- Average time on the market in Lakeview is 95 days.
- Home values in Lakeview and North Center have minimally appreciated during the past year.
- The Chicago Cubs second baseman recently bought a home in North Center.
At a time when Chicago’s for-sale housing inventory is hitting new lows, one neighborhood is seeing a rise in its supply of single-family homes and could be a hidden buyer’s market.
Lakeview had 90 homes for sales at the end of February, which equates to roughly 7.3 months of supply, according to a blog posting from Gary Lucido, president of Lucid Realty.
The reason for the increased supply– homes are taking longer to sell.
According to Lucido, for the 12 months ending February 2016 the average market time for a single-family home in Lakeview was 95 days. At that same time, sales activity has remained relatively unchanged, with homes appreciating by less than 2 percent year-over-year.
He notes that the number of luxury listings is on the rise within the neighborhood. Currently the community’s median price home value stands at nearly $325,000.
One luxury listing to recently hit the market is a four-bedroom, 6,000-square-foot home in the neighborhood’s Southport Corridor. According to the Chicago Tribune, the mansion features a bathroom themed after the party game Twister. The 2010-built property was initially listed in 2013 for just under $5 million. Today it is being listed at around $3 million.
North Center real estate
Adjacent to Lakeview, the North Center neighborhood has more than four months of single-family home inventory.
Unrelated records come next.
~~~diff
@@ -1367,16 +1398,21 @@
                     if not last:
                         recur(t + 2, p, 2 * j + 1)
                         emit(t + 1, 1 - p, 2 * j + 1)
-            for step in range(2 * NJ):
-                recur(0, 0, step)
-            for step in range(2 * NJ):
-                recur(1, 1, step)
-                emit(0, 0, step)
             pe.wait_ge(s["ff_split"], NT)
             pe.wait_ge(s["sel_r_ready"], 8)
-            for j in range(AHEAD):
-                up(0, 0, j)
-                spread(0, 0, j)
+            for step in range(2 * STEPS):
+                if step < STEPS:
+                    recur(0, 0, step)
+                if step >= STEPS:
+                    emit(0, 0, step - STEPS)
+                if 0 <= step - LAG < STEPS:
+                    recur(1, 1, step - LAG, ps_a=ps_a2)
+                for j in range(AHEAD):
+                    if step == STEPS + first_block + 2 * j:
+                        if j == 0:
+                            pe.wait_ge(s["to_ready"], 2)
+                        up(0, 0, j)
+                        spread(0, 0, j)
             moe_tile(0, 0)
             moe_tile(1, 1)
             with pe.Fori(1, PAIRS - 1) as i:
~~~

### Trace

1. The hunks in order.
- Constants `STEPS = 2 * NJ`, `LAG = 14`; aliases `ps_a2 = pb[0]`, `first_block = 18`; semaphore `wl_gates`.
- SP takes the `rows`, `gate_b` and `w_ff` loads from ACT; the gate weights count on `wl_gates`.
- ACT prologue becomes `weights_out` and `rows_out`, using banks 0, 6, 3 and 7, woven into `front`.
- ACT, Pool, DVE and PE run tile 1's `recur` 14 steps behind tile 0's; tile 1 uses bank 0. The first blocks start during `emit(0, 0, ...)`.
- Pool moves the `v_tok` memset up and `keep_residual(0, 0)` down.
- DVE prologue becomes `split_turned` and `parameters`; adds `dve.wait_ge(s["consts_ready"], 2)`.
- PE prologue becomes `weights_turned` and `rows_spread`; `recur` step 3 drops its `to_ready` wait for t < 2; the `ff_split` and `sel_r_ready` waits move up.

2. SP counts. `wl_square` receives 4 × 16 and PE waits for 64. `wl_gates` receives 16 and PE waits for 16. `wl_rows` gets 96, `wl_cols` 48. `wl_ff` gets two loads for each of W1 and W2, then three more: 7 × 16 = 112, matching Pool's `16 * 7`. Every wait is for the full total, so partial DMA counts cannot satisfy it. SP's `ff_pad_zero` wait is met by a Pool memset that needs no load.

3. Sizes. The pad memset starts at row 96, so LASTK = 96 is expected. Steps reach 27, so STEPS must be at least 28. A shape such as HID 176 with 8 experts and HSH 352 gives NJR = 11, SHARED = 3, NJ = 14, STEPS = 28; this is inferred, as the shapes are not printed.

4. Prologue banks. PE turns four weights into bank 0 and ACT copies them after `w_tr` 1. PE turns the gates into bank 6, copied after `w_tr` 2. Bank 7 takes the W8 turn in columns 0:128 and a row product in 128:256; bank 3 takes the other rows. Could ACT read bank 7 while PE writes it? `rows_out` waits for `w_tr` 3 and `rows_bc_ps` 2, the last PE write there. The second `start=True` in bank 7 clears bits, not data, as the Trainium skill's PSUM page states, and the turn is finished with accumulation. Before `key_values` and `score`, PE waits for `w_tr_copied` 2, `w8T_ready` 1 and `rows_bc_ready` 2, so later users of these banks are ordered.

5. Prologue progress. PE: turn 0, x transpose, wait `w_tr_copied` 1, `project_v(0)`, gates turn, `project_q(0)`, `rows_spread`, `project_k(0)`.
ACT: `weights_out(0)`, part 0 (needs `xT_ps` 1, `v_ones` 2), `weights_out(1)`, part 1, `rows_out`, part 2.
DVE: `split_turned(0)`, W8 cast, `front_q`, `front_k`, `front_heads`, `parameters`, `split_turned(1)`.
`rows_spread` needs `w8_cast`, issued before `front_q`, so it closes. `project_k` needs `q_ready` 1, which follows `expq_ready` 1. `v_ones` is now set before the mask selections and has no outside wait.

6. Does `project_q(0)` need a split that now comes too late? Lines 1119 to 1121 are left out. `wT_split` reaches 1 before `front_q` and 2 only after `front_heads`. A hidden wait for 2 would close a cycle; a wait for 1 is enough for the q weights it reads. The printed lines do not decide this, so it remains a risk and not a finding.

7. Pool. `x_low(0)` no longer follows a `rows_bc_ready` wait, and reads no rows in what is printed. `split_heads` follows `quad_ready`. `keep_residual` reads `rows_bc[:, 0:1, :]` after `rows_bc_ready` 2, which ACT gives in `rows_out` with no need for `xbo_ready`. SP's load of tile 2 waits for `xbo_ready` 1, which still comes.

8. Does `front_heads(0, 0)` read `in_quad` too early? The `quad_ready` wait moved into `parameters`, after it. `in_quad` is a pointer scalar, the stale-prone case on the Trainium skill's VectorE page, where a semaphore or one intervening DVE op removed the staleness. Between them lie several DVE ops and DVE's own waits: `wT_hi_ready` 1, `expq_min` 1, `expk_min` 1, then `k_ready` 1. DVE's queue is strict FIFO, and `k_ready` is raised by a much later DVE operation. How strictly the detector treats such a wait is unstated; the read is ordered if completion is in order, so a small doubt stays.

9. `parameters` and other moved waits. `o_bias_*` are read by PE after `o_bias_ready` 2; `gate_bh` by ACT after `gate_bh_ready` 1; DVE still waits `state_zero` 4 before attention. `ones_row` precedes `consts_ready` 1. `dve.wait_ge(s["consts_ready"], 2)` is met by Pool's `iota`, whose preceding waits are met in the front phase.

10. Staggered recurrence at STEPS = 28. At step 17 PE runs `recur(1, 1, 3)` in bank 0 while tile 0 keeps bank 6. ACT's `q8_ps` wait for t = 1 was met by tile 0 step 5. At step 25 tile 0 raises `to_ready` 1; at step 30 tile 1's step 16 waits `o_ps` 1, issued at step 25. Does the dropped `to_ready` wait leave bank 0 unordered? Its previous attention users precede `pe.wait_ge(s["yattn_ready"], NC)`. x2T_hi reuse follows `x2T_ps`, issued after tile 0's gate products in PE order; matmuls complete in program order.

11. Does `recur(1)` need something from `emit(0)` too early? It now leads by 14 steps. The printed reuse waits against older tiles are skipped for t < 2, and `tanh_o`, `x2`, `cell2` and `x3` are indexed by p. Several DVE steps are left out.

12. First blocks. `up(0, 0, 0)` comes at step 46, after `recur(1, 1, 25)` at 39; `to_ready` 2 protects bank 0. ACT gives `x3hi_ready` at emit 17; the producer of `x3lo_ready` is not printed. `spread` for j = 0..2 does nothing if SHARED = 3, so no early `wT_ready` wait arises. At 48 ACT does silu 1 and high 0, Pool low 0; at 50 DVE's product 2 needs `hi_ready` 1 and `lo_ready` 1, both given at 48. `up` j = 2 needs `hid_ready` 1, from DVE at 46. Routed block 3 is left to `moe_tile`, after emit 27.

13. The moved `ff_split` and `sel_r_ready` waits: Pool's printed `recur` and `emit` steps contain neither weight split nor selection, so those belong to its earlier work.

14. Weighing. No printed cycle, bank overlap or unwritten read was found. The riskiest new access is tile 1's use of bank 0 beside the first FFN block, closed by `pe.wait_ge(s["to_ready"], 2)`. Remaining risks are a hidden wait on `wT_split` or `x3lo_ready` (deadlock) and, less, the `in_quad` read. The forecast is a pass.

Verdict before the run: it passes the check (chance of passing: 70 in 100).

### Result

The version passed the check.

Of note, during mid-2015 the neighborhoods supply eclipsed five months.
Similar to Lakeview, home values in North Center have not appreciated significantly spanning the past year, by an estimated roughly 1 percent.
One notable recent transaction in the neighborhood involved Chicago Cub’s second basemen Ben Zobrist. The cub recently bought a newly-built, six-bedroom home in the North Center enclave of St. Ben’s for roughly $1.9 million.
Entering February, Chicago’s for-sale housing inventory, including condos, was at 7,292, down 17 percent year-over year. According to Lucido, Chicago’s supply of single-family homes sits around 3.7 months.